*** EXTRACTED INFORMATION ***

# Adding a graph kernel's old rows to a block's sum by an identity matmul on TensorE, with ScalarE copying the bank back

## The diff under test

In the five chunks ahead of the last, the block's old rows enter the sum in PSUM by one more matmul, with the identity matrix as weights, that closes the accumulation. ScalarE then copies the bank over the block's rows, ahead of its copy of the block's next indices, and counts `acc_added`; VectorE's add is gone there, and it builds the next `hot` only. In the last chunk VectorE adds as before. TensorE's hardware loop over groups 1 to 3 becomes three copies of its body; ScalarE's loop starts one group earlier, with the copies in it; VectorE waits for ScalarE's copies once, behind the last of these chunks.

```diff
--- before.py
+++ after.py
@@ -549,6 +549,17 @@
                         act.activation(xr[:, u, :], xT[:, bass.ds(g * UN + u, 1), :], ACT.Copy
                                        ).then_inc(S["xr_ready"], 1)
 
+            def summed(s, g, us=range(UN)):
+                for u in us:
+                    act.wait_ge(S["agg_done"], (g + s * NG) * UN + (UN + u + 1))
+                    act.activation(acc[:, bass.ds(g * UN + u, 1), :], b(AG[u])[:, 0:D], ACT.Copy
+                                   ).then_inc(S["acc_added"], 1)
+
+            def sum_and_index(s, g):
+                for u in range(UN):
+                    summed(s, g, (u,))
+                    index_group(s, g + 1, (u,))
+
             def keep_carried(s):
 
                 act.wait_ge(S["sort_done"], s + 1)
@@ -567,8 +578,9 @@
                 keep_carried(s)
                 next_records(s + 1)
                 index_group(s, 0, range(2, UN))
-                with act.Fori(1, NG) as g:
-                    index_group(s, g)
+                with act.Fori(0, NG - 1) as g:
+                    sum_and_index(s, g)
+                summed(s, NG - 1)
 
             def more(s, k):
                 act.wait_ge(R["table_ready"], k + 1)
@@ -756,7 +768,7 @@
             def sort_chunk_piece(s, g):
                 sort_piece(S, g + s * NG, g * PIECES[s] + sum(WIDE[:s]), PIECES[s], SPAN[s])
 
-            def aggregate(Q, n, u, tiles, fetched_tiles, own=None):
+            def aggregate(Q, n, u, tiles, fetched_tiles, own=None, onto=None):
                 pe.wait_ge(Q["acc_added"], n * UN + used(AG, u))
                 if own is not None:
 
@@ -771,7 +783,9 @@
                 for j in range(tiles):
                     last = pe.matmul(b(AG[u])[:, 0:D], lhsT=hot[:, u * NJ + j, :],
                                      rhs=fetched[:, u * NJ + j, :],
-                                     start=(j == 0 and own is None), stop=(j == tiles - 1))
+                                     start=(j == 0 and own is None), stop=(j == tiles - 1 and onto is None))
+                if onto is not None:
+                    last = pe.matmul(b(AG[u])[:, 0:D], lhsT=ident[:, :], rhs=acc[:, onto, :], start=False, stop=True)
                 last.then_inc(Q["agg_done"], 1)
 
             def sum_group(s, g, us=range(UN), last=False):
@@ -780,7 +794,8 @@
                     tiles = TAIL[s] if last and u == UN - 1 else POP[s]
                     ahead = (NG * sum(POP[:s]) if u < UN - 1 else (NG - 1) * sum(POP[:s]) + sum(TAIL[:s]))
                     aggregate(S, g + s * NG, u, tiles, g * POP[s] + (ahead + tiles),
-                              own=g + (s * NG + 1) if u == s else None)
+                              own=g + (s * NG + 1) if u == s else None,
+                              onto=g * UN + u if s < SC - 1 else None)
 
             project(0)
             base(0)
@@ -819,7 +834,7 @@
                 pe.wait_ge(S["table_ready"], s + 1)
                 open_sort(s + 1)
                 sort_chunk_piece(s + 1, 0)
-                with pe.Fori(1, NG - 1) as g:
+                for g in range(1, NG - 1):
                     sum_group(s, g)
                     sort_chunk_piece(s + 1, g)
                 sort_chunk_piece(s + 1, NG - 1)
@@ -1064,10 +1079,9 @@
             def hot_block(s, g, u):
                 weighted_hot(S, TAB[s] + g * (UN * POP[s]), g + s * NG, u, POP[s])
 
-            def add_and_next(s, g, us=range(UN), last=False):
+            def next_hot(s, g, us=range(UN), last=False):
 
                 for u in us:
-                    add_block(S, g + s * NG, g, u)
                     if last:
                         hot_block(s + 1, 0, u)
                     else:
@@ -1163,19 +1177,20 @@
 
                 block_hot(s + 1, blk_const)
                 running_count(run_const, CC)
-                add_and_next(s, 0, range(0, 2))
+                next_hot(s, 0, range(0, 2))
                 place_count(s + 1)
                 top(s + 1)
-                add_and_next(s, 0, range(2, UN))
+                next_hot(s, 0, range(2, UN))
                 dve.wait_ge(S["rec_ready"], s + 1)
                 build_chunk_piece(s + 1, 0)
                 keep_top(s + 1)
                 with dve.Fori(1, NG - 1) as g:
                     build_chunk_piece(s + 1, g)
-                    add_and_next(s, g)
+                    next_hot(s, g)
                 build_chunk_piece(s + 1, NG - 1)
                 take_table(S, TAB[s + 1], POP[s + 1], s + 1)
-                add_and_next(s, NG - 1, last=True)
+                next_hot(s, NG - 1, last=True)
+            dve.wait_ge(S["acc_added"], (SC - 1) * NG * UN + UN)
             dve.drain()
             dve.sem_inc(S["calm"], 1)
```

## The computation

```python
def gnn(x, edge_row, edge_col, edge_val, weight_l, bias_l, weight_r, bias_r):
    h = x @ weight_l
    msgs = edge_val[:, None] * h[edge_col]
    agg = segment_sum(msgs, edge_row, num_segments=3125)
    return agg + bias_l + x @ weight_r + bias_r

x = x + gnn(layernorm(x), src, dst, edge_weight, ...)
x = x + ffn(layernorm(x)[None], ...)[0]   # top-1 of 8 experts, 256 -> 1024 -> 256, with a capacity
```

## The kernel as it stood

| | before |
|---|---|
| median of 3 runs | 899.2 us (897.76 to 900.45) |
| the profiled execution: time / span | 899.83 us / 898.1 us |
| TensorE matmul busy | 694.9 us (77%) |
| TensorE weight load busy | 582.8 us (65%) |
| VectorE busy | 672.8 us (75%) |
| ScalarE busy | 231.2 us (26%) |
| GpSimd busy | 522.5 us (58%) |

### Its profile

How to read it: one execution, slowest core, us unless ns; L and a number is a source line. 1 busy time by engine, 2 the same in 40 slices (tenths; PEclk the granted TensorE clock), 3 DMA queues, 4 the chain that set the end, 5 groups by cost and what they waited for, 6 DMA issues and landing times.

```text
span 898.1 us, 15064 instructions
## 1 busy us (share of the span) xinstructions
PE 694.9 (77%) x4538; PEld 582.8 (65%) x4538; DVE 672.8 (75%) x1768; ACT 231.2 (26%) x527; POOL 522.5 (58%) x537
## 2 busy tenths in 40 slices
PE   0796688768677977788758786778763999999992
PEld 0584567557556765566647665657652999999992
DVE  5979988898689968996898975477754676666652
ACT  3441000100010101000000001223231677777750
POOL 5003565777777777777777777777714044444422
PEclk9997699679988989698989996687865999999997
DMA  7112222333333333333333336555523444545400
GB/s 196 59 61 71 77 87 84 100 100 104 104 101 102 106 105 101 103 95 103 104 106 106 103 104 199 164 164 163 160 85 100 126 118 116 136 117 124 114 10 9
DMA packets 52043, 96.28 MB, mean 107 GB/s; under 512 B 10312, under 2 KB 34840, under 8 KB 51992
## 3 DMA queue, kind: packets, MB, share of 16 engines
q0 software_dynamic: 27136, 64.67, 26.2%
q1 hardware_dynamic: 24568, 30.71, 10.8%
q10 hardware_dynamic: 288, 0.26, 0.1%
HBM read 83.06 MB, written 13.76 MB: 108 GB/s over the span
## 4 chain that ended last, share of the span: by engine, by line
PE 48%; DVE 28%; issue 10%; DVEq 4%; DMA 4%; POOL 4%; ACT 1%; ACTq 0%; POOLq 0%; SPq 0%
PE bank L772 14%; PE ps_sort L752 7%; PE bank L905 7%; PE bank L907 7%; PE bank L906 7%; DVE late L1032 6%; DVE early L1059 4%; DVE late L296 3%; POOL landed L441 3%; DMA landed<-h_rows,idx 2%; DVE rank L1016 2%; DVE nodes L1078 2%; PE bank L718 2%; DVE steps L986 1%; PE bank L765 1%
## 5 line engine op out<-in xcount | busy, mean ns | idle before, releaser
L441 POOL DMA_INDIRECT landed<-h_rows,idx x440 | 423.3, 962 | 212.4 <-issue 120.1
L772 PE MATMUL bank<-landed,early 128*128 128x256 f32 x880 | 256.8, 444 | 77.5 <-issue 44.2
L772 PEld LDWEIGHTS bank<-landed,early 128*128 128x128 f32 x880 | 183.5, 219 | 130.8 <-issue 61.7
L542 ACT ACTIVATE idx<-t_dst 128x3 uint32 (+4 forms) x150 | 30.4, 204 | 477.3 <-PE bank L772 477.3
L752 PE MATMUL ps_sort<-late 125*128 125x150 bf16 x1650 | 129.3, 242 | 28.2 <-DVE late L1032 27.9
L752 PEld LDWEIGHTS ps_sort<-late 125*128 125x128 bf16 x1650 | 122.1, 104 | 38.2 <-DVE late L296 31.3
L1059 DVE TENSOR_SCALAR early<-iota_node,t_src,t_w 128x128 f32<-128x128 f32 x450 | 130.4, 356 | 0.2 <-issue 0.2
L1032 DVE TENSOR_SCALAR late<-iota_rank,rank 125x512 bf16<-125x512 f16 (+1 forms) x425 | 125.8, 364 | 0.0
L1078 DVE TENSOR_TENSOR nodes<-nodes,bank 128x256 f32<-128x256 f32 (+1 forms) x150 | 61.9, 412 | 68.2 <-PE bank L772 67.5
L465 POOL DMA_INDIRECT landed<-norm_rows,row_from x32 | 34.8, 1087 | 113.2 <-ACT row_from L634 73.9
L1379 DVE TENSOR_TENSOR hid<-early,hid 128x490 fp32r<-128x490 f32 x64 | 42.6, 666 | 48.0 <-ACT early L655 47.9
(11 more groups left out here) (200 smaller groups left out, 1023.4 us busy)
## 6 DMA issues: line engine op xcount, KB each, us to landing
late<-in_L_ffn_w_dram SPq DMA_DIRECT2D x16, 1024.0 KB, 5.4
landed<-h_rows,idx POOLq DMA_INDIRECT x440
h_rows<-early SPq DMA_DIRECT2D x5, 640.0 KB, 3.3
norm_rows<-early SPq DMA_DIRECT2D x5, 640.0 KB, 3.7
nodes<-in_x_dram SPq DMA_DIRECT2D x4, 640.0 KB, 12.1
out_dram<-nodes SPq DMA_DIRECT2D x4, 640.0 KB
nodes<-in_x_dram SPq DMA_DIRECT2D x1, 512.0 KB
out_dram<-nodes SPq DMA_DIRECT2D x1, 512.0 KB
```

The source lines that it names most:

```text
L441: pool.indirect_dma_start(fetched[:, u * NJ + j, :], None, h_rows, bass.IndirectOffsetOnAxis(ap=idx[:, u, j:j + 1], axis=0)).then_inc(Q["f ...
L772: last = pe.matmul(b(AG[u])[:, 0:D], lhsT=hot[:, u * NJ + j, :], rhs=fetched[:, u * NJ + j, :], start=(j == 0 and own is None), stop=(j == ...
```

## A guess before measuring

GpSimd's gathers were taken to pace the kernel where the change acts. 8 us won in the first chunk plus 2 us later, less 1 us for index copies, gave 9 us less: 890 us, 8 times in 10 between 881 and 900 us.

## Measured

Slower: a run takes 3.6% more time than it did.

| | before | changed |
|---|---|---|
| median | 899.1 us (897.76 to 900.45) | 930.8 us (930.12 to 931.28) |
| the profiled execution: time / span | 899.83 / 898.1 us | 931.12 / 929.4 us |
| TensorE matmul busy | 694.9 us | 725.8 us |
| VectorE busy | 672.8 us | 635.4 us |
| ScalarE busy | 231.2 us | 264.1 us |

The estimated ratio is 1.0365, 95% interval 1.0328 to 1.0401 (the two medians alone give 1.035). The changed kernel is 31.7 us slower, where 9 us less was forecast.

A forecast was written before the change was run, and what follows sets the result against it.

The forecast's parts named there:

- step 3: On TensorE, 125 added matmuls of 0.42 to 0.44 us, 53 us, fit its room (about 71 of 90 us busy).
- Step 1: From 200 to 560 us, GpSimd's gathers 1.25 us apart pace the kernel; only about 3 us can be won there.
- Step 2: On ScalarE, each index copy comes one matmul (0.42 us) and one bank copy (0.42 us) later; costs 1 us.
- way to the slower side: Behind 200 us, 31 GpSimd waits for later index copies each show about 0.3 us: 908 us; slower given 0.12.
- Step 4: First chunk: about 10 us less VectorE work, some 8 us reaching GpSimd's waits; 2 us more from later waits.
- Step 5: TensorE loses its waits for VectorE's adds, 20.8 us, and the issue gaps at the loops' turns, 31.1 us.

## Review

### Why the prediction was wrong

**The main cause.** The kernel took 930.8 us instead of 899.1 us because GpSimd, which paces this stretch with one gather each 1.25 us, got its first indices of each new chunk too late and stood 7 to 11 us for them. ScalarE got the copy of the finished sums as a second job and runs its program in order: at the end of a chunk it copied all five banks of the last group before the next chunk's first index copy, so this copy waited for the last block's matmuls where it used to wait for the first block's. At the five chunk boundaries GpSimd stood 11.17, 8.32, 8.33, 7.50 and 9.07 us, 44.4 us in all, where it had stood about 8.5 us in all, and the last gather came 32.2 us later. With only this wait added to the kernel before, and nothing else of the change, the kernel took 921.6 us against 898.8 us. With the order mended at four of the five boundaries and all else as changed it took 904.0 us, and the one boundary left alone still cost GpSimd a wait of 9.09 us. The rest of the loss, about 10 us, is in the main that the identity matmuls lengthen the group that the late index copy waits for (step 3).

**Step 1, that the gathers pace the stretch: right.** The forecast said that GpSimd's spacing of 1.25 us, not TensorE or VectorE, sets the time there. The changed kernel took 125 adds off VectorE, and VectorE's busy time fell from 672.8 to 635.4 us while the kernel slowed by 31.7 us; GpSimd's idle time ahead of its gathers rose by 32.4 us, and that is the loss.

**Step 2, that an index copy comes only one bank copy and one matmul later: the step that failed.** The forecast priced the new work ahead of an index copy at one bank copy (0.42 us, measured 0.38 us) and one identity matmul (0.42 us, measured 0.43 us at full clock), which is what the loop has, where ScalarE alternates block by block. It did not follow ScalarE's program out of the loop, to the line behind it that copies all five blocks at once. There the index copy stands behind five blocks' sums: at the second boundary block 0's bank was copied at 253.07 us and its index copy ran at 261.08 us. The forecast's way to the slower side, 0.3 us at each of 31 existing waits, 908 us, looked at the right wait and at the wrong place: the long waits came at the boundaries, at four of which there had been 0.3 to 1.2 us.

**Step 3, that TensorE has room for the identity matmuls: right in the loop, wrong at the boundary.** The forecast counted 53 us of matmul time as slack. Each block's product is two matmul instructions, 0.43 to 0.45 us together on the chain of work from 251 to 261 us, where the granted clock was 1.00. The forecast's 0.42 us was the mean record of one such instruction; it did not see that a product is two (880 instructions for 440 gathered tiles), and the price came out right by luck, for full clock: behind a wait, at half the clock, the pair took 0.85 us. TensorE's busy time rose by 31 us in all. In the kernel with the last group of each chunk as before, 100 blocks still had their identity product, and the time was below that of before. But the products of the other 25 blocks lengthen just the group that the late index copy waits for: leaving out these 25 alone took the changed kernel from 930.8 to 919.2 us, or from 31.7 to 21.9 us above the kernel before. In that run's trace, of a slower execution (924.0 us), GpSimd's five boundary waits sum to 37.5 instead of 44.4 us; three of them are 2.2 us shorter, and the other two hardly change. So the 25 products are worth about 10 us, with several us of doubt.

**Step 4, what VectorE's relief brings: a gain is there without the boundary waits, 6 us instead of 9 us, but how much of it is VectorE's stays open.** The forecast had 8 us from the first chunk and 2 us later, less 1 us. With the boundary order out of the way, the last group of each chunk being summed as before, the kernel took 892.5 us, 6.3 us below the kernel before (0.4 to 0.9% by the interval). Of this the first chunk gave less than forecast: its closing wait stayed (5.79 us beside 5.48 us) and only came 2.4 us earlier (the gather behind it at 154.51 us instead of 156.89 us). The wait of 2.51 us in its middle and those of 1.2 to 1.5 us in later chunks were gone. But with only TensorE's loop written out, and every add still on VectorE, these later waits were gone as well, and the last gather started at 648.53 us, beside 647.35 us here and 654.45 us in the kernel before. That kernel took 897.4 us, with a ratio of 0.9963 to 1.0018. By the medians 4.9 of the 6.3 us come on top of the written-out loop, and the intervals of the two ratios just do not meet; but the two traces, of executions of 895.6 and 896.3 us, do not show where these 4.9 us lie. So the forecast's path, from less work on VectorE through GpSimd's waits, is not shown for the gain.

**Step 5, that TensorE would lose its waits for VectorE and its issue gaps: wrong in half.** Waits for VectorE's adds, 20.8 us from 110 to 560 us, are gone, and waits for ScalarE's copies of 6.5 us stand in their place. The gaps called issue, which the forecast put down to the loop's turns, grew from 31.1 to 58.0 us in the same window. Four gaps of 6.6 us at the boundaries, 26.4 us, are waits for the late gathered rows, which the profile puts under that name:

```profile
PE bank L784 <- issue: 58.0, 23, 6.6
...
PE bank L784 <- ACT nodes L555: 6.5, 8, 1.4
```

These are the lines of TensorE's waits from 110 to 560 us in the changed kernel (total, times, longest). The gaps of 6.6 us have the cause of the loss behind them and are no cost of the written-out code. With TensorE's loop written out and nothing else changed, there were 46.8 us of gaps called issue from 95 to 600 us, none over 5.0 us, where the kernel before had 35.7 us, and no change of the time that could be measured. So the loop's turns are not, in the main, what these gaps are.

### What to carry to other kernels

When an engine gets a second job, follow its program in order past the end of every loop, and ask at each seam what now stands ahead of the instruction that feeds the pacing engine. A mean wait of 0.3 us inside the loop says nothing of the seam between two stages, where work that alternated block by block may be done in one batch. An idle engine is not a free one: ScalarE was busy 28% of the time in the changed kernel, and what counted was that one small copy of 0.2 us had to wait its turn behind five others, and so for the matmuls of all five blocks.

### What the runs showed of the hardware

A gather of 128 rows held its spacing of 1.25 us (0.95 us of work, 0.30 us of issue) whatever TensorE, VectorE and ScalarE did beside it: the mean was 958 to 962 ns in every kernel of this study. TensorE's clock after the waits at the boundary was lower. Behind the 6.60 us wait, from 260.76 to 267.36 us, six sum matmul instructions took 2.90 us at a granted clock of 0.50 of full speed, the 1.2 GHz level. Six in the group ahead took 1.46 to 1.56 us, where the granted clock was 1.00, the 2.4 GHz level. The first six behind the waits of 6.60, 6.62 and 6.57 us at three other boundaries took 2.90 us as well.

***

(WORK REQUEST):
The answer must hold only the lines from the first line of the data through the line bearing "## The diff under test", returned exactly.

(RESULT):
# Adding a graph kernel's old rows to a block's sum by an identity matmul on TensorE, with ScalarE copying the bank back

## The diff under test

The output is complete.